START Data to examine

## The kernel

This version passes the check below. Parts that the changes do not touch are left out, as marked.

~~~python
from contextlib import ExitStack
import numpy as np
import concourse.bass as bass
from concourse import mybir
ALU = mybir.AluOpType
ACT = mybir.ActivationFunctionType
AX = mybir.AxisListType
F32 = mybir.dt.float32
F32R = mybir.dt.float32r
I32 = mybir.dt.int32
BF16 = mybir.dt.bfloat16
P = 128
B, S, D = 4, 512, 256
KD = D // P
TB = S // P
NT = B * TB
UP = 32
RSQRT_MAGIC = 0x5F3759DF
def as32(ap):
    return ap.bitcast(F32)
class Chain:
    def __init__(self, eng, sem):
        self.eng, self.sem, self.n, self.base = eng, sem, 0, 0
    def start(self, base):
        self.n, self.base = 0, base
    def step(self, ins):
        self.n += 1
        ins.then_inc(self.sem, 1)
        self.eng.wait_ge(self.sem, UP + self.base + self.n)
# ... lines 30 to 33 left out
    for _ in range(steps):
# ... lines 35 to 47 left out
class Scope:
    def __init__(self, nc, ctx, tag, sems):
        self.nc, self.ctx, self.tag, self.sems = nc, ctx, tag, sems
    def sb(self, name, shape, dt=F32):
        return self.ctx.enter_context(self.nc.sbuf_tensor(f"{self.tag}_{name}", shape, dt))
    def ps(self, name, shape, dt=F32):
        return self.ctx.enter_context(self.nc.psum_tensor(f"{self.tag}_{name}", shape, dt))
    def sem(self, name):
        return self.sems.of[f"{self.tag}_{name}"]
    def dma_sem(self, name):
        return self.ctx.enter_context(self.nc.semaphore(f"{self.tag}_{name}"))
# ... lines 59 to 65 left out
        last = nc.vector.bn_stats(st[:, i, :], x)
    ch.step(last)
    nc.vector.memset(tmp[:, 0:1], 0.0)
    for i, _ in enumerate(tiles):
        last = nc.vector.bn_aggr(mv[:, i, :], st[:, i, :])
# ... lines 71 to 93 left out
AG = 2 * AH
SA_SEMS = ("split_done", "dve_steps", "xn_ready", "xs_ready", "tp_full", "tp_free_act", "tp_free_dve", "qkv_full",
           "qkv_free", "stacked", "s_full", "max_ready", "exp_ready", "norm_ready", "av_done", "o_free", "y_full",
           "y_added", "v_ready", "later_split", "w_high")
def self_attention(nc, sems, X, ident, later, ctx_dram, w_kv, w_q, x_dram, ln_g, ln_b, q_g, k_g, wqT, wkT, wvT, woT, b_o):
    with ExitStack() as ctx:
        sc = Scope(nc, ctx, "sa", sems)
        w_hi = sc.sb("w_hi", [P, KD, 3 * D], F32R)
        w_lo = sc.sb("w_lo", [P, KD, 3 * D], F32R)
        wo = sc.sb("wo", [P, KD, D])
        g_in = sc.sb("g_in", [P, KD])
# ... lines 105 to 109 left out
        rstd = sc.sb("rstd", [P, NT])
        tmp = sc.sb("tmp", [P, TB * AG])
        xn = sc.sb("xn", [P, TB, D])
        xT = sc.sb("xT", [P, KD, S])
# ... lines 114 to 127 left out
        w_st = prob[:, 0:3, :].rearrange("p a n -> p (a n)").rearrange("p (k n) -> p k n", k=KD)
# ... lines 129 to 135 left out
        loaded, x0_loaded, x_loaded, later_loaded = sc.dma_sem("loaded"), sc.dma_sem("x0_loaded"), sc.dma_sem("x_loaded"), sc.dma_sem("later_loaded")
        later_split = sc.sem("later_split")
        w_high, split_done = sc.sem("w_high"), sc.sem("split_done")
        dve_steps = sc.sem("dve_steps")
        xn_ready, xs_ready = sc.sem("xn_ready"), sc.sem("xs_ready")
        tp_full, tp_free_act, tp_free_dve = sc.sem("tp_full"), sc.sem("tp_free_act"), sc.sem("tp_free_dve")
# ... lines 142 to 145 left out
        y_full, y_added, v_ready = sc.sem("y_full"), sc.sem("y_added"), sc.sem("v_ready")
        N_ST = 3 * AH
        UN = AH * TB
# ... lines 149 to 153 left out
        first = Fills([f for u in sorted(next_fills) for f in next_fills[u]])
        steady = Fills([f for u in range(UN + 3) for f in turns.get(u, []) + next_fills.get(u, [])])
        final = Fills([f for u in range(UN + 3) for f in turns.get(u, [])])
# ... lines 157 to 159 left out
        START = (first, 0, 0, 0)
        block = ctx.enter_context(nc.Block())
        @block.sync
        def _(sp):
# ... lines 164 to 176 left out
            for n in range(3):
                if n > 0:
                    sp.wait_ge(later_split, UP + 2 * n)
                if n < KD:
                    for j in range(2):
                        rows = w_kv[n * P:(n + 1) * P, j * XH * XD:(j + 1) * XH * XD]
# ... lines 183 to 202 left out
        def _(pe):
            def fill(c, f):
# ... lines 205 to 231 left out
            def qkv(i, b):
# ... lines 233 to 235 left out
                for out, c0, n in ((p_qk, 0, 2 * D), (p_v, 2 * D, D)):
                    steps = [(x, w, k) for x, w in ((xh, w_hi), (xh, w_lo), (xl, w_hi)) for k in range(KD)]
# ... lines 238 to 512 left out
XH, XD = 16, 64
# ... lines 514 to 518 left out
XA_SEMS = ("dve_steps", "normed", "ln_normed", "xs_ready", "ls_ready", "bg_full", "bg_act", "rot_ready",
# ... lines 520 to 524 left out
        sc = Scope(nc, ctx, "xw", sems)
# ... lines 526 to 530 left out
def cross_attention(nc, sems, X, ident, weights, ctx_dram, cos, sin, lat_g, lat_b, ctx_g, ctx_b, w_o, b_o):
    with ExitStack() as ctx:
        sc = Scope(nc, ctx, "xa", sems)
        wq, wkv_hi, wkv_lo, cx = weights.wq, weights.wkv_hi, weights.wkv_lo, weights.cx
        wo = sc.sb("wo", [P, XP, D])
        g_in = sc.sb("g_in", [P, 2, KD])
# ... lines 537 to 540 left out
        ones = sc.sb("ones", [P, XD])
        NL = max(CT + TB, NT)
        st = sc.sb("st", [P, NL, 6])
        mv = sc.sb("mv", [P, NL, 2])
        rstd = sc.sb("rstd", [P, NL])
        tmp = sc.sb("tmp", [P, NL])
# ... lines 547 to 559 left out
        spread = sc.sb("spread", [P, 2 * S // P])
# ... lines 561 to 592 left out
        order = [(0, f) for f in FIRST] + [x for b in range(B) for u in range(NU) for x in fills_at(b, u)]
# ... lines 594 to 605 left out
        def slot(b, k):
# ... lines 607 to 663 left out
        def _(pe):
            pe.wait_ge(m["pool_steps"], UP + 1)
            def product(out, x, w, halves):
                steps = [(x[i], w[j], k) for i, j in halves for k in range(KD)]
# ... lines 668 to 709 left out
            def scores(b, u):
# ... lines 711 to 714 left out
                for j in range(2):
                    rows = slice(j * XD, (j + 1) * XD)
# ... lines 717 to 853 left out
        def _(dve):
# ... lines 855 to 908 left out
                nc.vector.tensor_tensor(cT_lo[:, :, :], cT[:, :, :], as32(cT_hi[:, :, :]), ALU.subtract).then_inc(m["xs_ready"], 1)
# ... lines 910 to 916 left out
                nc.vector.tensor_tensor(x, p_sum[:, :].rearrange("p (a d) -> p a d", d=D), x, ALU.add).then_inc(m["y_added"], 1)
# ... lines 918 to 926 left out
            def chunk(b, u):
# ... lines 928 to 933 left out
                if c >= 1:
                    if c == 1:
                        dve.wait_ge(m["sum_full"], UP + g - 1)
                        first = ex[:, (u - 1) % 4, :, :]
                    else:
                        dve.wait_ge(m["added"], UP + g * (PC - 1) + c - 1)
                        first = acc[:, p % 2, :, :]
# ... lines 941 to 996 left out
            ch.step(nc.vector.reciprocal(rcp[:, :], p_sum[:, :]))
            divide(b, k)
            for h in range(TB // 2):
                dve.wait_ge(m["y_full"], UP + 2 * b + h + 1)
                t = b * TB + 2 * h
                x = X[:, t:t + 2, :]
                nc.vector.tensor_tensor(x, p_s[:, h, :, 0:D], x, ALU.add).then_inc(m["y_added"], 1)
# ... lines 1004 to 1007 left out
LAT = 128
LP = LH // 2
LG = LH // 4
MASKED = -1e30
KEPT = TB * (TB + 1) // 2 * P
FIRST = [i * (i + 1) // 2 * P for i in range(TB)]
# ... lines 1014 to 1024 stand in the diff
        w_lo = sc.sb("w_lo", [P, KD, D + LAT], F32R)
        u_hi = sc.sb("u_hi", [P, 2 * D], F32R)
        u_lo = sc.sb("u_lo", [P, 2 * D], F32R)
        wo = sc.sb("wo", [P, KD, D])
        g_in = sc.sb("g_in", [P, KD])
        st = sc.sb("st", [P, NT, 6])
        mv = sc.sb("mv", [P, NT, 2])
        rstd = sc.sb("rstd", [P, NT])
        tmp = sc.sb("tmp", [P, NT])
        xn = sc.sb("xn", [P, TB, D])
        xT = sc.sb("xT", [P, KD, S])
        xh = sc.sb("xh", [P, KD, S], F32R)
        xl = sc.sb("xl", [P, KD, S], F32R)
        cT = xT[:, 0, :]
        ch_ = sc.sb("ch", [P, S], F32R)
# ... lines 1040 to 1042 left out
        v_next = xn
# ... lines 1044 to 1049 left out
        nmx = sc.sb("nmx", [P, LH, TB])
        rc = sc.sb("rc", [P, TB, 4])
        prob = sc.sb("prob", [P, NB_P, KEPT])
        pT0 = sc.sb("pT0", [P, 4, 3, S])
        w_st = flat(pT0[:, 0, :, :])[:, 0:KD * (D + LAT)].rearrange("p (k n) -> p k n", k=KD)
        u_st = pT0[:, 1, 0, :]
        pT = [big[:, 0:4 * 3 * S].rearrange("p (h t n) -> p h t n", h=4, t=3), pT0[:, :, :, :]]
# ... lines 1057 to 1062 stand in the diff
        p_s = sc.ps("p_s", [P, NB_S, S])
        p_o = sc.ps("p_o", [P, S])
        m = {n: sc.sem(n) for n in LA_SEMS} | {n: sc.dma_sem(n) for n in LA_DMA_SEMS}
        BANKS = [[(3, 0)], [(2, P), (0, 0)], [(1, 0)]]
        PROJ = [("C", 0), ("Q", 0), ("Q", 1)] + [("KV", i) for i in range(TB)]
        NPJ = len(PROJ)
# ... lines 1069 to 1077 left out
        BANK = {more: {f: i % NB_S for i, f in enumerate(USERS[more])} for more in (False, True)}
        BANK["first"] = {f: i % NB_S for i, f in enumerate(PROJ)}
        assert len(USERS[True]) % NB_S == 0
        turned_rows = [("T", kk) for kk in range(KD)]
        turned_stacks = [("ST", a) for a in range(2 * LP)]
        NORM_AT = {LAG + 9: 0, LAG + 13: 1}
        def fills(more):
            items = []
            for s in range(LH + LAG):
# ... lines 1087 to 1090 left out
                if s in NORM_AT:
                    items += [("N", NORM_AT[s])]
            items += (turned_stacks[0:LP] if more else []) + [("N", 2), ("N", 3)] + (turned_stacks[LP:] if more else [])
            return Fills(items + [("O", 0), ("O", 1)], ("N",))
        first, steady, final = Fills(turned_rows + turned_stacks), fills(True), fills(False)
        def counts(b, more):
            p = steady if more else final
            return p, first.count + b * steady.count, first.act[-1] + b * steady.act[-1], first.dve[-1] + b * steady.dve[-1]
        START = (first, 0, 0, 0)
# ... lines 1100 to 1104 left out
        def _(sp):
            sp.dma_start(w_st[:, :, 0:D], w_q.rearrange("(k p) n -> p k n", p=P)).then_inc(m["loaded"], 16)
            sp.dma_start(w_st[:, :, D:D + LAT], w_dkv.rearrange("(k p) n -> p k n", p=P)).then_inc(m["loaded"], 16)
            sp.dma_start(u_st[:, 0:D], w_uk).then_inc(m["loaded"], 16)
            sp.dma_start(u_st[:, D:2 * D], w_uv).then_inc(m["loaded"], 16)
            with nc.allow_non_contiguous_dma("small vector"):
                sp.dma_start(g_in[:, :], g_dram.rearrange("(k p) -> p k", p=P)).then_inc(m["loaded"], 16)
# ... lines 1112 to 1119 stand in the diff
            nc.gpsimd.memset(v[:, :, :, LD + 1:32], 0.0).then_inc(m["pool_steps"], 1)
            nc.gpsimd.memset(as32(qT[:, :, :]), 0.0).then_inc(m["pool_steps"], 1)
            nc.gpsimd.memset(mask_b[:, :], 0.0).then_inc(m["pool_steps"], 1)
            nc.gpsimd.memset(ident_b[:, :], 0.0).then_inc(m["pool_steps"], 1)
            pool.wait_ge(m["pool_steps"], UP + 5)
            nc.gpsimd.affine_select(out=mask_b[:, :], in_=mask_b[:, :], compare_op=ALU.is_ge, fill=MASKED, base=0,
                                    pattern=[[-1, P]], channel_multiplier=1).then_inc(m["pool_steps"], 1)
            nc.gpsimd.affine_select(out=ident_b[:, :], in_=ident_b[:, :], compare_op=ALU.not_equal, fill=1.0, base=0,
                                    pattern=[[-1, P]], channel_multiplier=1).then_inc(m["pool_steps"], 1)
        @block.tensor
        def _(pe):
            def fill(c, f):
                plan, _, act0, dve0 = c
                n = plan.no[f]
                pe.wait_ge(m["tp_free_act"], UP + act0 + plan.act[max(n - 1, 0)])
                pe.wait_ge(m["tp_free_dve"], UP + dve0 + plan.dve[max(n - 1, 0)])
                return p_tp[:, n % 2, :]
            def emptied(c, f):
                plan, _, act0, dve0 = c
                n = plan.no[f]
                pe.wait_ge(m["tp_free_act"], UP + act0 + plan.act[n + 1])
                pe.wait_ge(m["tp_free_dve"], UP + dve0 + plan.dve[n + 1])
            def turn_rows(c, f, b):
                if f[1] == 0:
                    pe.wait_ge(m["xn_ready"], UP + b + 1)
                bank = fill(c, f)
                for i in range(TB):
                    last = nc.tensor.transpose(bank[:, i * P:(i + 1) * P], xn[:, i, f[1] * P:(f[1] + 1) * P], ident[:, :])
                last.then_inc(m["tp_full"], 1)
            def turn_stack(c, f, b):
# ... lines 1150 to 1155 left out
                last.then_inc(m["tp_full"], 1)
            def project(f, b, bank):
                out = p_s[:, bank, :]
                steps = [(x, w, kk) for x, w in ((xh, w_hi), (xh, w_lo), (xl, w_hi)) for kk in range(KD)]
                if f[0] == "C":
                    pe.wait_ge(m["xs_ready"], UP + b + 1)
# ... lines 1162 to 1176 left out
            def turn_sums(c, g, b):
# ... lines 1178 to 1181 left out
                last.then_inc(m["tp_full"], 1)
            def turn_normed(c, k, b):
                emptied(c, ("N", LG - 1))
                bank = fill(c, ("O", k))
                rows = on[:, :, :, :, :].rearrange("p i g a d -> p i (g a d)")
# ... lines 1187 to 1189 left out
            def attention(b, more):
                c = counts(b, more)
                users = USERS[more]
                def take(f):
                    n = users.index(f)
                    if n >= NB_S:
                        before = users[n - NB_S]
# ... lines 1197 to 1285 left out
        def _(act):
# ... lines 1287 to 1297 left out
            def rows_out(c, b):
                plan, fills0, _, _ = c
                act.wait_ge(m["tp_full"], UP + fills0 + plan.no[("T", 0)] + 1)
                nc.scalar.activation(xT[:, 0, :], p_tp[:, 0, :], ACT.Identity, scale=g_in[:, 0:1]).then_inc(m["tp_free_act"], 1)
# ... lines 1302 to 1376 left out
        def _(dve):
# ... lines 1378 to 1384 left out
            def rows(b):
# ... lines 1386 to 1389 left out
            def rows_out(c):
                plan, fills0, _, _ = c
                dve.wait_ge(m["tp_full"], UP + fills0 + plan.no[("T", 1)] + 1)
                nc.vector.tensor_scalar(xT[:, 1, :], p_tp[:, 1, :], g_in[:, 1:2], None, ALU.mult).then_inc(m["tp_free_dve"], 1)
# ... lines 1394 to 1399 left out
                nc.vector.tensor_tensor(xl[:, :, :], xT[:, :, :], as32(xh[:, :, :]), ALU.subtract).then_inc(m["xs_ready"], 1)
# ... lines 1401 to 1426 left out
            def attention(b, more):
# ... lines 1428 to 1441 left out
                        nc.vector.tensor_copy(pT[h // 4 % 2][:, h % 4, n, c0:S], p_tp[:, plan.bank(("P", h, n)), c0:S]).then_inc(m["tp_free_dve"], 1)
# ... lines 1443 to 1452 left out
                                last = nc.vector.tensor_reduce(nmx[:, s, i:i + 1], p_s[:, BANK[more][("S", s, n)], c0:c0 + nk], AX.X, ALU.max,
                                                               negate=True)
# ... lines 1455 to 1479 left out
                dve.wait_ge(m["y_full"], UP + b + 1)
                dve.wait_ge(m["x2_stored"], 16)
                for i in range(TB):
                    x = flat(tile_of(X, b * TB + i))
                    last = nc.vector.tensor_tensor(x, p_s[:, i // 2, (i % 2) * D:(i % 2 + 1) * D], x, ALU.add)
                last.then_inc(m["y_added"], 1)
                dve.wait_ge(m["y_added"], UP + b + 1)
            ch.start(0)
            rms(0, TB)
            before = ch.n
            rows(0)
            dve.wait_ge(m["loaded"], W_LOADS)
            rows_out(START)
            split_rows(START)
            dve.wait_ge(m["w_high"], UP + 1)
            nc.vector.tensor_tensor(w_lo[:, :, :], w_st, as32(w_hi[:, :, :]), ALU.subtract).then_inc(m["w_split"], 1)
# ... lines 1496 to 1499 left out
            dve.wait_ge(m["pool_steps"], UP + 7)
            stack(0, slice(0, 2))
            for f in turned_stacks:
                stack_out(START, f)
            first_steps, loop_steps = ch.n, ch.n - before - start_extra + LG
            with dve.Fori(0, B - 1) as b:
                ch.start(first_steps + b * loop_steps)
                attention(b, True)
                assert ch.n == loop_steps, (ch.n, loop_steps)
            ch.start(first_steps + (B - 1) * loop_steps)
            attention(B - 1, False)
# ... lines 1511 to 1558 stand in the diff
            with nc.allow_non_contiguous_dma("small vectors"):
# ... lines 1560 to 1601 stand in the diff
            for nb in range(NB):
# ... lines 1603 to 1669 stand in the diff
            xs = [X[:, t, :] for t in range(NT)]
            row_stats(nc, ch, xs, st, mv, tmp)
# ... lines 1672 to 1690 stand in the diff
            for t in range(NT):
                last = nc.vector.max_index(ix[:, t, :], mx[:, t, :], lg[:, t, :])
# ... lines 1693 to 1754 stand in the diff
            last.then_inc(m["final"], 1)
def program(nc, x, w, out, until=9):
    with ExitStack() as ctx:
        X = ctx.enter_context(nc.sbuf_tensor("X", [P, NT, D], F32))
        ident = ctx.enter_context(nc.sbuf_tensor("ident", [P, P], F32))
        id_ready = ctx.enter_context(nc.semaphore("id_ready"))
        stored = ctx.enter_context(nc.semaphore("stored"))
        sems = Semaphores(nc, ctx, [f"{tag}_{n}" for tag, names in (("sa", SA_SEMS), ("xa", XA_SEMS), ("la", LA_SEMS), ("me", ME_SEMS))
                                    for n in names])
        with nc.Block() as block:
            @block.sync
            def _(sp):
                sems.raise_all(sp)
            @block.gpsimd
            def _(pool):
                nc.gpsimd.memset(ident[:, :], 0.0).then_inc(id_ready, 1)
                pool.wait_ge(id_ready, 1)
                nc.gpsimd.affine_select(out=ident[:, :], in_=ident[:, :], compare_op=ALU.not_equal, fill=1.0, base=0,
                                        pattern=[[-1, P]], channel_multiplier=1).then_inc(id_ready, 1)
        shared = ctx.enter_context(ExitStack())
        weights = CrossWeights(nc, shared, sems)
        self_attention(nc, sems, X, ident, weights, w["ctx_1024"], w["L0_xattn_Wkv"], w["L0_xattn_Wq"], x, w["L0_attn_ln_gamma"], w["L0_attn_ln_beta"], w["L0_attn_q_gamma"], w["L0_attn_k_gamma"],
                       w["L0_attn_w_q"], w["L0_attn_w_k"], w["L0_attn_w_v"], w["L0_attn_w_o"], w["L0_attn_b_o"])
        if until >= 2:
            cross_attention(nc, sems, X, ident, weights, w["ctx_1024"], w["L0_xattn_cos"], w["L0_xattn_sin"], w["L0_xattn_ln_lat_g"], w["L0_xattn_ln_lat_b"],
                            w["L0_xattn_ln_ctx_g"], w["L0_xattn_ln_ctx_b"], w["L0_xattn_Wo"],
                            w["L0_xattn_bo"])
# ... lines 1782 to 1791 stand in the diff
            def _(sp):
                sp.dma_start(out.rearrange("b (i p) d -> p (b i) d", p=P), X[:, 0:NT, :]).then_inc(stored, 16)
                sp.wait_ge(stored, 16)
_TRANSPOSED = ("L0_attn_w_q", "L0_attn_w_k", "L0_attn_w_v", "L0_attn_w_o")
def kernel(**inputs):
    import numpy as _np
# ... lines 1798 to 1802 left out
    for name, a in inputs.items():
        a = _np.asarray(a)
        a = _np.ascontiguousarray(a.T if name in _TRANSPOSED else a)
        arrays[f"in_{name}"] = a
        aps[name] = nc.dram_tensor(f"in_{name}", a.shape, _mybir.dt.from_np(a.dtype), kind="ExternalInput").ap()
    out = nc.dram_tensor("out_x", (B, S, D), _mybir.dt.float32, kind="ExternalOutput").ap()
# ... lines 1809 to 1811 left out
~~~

END Data to examine

## [Task objective]
Set the entries down again exactly, beginning with their first line and ending with the line that contains "F32 = mybir.dt.float32"; omit all other lines.

## [Your solution]
## The kernel

This version passes the check below. Parts that the changes do not touch are left out, as marked.

~~~python
from contextlib import ExitStack
import numpy as np
import concourse.bass as bass
from concourse import mybir
ALU = mybir.AluOpType
ACT = mybir.ActivationFunctionType
AX = mybir.AxisListType
F32 = mybir.dt.float32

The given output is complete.